Kasper, la shoah e “Nostra aetate”

 

●Il cardinal Walter Kasper ha dichiarato al Corriere della Sera (31 maggio 2010, p. 23) che «la shoah è stata favorita anche da un tipo di teologia. […]. Secoli di teologia cristiana anti-giudaica hanno contribuito alla shoah favorendo […] l’antisemitismo razziale-biologico del nazismo. […]. Quel crimine senza precedenti ha costretto le Chiese cristiane a rivedere il loro rapporto con gli ebrei e per i cattolici il tornante decisivo è stato il Vaticano II, con le sue scelte irrevocabili. […]. Il riconoscimento di una responsabilità cristiana indiretta nella shoah era contenuto già in un documento epocale della “Commissione per i rapporti religiosi con l’Ebraismo”, pubblicato nel 1998 con il titolo “Noi ricordiamo”, in vista del “mea culpa” giubilare del 2000».

 

 

●Il cardinale qui mette in relazione di contrarietà (e non di continuità) secoli di teologia cristiana e Vaticano II. Ora, come spiega monsignor Brunero Gherardini, se non vi è continuità fra la Tradizione divina o divino-apostolica della Chiesa e l’insegnamento pastorale conciliare (per esempio, Nostra aetate), significa che quest’ultimo è erroneo poiché in disaccordo con una delle due fonti della Rivelazione[1]. “De ore tuo te judico” si può dire a Walter Kasper. Il quale, inoltre, non esita a vedere nella shoah il termine della teologia pre-conciliare e il punto di partenza di quella conciliare e post-conciliare.

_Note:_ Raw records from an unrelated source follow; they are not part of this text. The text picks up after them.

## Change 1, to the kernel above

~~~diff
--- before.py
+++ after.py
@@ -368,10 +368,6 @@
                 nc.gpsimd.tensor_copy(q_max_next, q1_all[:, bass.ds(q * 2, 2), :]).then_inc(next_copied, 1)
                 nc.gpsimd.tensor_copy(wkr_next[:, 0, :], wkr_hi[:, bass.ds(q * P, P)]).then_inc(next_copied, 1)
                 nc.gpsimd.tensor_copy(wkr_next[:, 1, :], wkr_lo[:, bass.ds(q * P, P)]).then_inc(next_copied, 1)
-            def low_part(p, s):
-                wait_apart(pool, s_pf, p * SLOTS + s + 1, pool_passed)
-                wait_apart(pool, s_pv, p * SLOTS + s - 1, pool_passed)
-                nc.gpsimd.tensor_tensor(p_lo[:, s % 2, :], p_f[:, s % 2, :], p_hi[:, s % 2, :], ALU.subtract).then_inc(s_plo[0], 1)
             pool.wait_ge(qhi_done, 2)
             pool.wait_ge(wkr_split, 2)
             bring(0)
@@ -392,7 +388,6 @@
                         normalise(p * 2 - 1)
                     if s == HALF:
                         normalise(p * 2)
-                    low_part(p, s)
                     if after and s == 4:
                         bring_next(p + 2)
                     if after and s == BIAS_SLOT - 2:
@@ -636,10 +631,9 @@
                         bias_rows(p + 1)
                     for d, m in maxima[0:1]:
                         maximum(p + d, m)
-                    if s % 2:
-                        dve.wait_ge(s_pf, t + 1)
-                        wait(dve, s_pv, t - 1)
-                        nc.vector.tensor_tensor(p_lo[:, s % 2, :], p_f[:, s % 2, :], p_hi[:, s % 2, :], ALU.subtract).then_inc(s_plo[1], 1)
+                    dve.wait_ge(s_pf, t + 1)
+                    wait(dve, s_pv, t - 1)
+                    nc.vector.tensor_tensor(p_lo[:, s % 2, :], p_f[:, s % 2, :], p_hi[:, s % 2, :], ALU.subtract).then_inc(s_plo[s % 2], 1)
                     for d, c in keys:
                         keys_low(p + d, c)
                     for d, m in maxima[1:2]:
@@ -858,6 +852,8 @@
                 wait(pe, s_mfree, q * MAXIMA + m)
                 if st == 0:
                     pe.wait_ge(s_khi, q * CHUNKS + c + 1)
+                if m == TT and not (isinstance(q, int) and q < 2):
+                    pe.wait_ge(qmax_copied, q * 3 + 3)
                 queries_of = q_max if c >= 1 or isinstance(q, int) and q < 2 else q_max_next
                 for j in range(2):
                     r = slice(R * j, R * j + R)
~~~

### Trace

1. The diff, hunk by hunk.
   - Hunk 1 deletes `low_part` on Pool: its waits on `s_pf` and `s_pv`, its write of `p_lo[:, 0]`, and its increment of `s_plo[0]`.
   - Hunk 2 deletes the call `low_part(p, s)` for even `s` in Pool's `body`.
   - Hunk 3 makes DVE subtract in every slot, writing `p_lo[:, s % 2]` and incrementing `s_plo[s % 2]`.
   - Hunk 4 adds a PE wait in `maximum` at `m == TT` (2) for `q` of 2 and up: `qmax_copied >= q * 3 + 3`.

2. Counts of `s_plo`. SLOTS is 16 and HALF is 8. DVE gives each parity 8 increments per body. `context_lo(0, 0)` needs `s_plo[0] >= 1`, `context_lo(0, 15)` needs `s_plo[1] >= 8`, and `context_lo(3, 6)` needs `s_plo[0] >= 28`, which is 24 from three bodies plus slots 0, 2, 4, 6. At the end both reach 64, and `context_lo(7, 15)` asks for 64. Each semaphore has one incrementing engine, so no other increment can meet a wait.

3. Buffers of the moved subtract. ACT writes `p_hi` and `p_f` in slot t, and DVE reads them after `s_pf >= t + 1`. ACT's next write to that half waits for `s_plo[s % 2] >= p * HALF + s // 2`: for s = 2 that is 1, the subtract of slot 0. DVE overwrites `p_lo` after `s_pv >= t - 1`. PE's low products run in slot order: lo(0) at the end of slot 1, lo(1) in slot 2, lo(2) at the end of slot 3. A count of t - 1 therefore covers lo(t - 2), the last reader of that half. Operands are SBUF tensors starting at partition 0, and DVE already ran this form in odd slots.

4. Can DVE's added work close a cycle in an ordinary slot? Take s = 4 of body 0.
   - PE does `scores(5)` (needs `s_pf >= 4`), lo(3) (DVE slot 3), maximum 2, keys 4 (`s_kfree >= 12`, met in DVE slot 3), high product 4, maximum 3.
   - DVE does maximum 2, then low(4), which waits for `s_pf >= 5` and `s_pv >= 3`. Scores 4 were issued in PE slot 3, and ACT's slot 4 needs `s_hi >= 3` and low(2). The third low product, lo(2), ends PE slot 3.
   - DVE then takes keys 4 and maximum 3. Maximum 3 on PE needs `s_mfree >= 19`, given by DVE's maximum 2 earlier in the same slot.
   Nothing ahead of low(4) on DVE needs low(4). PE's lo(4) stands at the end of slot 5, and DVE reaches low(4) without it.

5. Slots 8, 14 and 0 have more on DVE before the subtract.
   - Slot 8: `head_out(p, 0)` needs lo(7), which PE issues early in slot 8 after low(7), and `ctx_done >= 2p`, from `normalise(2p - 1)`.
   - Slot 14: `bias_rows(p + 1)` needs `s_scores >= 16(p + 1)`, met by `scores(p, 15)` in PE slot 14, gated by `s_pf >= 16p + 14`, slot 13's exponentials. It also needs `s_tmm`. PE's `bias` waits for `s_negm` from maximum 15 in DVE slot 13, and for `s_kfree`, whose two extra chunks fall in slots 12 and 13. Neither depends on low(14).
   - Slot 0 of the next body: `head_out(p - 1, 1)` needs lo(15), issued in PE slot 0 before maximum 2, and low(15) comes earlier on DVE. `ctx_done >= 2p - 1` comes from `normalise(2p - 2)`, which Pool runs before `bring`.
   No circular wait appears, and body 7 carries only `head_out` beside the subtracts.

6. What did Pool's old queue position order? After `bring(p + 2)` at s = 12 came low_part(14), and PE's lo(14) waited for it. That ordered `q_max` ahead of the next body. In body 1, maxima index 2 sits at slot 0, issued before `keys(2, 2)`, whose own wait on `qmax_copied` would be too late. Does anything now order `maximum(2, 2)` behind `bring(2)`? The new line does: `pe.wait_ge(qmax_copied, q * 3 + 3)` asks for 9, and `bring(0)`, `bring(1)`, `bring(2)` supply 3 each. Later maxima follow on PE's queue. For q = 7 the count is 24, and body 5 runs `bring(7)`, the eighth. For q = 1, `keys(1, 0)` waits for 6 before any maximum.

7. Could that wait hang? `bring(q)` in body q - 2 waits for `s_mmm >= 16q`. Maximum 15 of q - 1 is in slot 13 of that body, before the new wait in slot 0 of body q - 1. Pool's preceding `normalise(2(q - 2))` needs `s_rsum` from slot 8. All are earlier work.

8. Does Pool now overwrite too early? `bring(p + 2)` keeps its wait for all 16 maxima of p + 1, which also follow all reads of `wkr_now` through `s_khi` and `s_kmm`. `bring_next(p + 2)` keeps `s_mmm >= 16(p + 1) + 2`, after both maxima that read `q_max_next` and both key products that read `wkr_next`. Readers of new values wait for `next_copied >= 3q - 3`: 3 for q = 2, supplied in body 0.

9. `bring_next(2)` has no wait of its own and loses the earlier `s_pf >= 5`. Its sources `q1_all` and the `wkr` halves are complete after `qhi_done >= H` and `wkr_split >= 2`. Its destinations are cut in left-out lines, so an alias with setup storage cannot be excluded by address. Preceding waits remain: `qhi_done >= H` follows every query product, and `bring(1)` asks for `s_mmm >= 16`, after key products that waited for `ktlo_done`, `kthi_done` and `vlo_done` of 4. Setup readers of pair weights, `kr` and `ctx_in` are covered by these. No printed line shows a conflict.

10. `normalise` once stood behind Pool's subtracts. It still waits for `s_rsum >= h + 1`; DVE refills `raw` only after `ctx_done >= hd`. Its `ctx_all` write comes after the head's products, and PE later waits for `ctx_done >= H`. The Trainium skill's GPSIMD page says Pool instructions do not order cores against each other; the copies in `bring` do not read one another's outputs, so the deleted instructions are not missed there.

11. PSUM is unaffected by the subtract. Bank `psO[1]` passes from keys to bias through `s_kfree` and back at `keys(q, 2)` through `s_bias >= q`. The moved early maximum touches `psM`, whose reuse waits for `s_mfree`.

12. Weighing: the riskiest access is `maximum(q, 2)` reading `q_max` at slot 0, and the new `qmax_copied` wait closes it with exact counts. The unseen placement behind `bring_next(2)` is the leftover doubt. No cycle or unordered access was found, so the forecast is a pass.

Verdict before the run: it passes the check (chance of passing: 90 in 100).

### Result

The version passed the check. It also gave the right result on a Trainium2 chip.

Egli può liberamente parlare di shoah poiché lo fa in maniera conforme alla vulgata sterminazionista, mentre, se lo si fa chiedendo di “rivisitare” storicamente e scientificamente (tramite analisi fisiche e chimiche) tale avvenimento, si è linciati moralmente anche nell’ambiente cattolico-conservatore oramai abbondantemente giudaizzato, come è avvenuto a monsignor Vitaliano Mattioli, quando nel 1997 pubblicò con l’editrice Mursia di Milano il libro Gli ebrei e la Chiesa. La shoah è - quindi - un problema non solo storico-politico, ma anche teologico, e come tale, analogamente a ciò che la Chiesa ha fatto recentemente, ad esempio, nei confronti della Rivoluzione francese o del Risorgimento italiano, va affrontato da un punto di vista storico, politico e teologico, senza lasciarsi intimorire dagli attacchi della stampa laicista e rinchiudendosi in sacrestia, accampando la scusa, del tutto catto-liberale, che la Chiesa non deve far politica, come se l’uomo non fosse “naturalmente animale sociale e politico” (S. Th., I, q. 96, a. 4) e Gesù Cristo non avesse stabilito sulla terra un regno anche sociale e politico (Pio XI, Quas primas, 1926).

 

●Al contrario dei cattolici liberali di ieri e di oggi, monsignor Marcel Lefebvre scriveva che «a partire da Giovanni XXIII e Paolo VI, le autorità ecclesiali si son fatte collaboratrici attive della massoneria ebraica internazionale»[2]. Aveva, infatti, constatato personalmente, durante i lavori conciliari, l’influenza decisiva del Bené Berìt nella stesura di Nostra aetate. Già nel 1946 Marx Jules Isaac in Jésus et Israel e poi nel 1948 in Genèse de l’antisémitisme aveva teorizzato la fine dell’antigiudaismo teologico alla luce della shoah e l’inizio di una nuova teologia giudeo-cristiana, dando la colpa dell’antigiudaismo ai Vangeli, soprattutto di Matteo e Giovanni, e ai Padri della Chiesa, specialmente a S. Giovanni Crisostomo. Isaac assieme al cardinal Bea è stato uno degli artefici di Nostra aetate.

 

Per una retta comprensione dei rapporti tra cattolicesimo e III Reich dal 1933 al 1934

 

●I primi rapporti tra Chiesa cattolica e nazionalsocialismo furono buoni. Si guastarono dopo il 1935 e soprattutto nel 1937 quando fu promulgata l’enciclica Mit brennender Sorge di Pio XI, la quale però va letta alla luce della nota del cardinal Eugenio Pacelli, come abbiamo scritto su questo stesso sito, che distingueva tra elementi estremisti e neopagani del partito (Rosenberg e Goebbels) e l’ala più equilibrata, che aveva in Hitler il suo moderatore. Dopo la Repubblica di Weimar, il cattolicesimo tedesco, come la Chiesa romana, vedeva il nemico numero uno nella «modernità di stampo illuminista e liberale, della secolarizzazione, del kulturkampf e della rivoluzione d’Ottobre»[3].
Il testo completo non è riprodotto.